2. Dream, "What if?" and listen to all ideas.

Anyone on the team can make a pitch — not just the engineers. We all bring different perspectives, skills, and life experiences. As Elizabeth explains, sometimes the best engineering ideas come from non-engineering sources.

The next step is combining skillsets to bring the idea to life. This is just how Hologram started.

Elizabeth says, “I wanted to build teleportation. I started with an end-state and something not technologically feasible. Then we started applying cutting-edge engineering to push the envelope and build something new.”

3. Take it “out of office.”

Once we have our next idea, it’s time to get to work. But what do you do when your team is spread throughout the U.S., Canada, Norway, and the U.K.?

A woman holding the camera while three team members build with balloons and other items.
Operations manager and culture queen Ashley Hamic snaps a selfie as Brett and teammates build.

Pick a time and place to meet up, of course.

For one three-day offsite, we met at Cisco’s Chicago office.
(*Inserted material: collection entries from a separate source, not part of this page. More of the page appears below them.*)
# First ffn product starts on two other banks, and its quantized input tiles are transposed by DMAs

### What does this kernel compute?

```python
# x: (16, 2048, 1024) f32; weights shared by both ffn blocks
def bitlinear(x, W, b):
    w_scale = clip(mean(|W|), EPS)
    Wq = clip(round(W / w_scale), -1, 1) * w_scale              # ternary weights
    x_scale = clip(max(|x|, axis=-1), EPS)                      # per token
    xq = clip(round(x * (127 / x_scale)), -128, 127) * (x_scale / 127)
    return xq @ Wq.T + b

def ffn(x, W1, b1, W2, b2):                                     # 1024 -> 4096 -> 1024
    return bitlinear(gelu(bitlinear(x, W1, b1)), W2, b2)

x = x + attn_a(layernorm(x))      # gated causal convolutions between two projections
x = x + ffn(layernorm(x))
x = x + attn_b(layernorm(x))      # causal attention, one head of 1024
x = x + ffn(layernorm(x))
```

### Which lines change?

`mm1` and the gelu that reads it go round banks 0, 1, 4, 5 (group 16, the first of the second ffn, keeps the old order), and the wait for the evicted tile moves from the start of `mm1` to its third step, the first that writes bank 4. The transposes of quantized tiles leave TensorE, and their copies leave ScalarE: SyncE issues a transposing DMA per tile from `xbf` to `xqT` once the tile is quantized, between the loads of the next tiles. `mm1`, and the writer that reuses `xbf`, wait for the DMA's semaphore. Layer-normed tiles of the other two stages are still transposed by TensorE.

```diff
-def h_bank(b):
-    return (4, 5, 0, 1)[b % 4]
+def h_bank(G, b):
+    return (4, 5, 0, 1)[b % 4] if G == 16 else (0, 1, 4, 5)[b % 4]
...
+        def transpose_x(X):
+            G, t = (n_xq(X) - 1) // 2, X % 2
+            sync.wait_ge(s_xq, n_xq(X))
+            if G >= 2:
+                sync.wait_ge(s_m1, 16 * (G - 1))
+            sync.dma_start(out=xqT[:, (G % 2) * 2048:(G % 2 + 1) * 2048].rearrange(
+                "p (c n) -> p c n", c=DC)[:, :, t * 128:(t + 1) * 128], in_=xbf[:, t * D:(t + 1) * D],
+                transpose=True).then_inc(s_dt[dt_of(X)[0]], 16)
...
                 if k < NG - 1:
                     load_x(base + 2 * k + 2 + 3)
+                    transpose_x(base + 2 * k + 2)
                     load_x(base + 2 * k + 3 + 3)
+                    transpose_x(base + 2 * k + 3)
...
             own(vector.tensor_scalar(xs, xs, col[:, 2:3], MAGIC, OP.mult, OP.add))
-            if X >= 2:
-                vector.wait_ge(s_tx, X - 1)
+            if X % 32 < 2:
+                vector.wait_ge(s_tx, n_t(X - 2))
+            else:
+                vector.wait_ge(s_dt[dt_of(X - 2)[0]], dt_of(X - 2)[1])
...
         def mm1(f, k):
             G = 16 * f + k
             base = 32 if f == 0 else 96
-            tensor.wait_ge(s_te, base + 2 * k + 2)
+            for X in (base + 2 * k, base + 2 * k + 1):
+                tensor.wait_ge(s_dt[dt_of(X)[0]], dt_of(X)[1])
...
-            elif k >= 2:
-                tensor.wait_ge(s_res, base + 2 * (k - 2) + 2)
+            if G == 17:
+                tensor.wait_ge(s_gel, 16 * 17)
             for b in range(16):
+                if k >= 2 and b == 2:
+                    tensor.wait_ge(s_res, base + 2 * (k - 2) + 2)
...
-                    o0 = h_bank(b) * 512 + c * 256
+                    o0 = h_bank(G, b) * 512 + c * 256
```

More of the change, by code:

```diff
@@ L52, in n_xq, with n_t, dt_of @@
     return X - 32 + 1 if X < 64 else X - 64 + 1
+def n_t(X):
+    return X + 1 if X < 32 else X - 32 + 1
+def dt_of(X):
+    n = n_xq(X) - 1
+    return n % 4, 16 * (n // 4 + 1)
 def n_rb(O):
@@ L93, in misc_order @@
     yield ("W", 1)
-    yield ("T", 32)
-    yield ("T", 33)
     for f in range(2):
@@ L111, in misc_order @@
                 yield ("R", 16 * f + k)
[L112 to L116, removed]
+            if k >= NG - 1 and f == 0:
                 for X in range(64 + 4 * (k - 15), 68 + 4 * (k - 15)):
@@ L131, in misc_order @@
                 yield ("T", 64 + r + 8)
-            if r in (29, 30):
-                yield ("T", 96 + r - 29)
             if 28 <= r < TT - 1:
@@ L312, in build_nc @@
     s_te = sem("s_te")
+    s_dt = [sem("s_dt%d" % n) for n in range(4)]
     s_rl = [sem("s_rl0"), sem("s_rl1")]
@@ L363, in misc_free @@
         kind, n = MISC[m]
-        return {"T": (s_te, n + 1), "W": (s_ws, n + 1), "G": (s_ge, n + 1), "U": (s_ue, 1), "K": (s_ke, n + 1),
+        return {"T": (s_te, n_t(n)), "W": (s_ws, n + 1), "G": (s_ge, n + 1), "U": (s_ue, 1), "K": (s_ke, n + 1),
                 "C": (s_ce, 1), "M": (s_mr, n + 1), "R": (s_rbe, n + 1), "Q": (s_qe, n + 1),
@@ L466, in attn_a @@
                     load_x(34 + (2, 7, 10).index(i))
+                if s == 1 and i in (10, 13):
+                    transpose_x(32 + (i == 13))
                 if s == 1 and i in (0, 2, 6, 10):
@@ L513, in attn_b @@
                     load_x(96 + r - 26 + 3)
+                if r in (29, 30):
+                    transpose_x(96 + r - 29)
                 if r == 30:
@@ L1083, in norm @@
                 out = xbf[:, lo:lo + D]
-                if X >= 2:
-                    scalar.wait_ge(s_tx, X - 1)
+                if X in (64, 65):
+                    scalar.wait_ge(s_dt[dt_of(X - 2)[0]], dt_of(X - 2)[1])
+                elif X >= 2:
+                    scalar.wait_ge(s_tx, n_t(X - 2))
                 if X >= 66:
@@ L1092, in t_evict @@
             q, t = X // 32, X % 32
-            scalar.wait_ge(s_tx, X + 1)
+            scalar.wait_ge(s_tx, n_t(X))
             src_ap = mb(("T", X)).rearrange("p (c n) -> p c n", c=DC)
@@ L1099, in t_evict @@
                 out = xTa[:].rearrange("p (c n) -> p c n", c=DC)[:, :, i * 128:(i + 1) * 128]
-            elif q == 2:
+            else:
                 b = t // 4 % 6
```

It was a direct flight for most of our team members and more affordable than the San Jose headquarters.

We made time for fun between brainstorming, exchanging ideas, and sharing new skills.

Icebreakers got us out of our comfort zones. Digital scavenger hunts and building bridges from marshmallows and spaghetti helped me laugh and get creative with my colleagues — many of whom I was meeting for the first time.

We also did some sightseeing: I got my sky-high view of the Windy City from atop the Willis Tower.

Innovation calls for flexibility and inclusion.

Ultimately, we decided our new idea didn't have the potential we had hoped for.

But our in-depth discussion did point us to our next steps to improve audio and video quality in Webex, increase scalability, and reduce costs.

Our team understands part of innovation is knowing when to set an idea aside. So we did. On to the next!

Three people pose with a skeleton seated at a workstation, dressed in a green hoodie and yellow flower lei.
A surprising coworker sits for a photo during a digital scavenger hunt with teammates Vanessa Costa-Massimo, Cullen Jennings, and Emily Heron.

When I joined my team, I had major imposter syndrome. (Let’s be real; it lingers.) But our leadership helps silence that inner naysayer.

A few weeks before Elizabeth headed out for a much-deserved sabbatical, she spoke on innovation leadership at Dev Innovation Summit 2022. Something she shared stuck with me: She and Cullen were intentional in their hires, passing on good talent because they wanted a “no-ego team.”

“There is no ‘experts versus support' distinction,” she added. “Everyone has a seat at the table. We all share a common goal to build the impossible.”

At our Chicago offsite, Cullen declared that everyone on the team should make it a goal to become an author on a patent.

“Well, he doesn’t mean me,” I thought. Surely he was only talking to the engineers on staff.

“And if you think I don’t mean you,” he added, “I do.”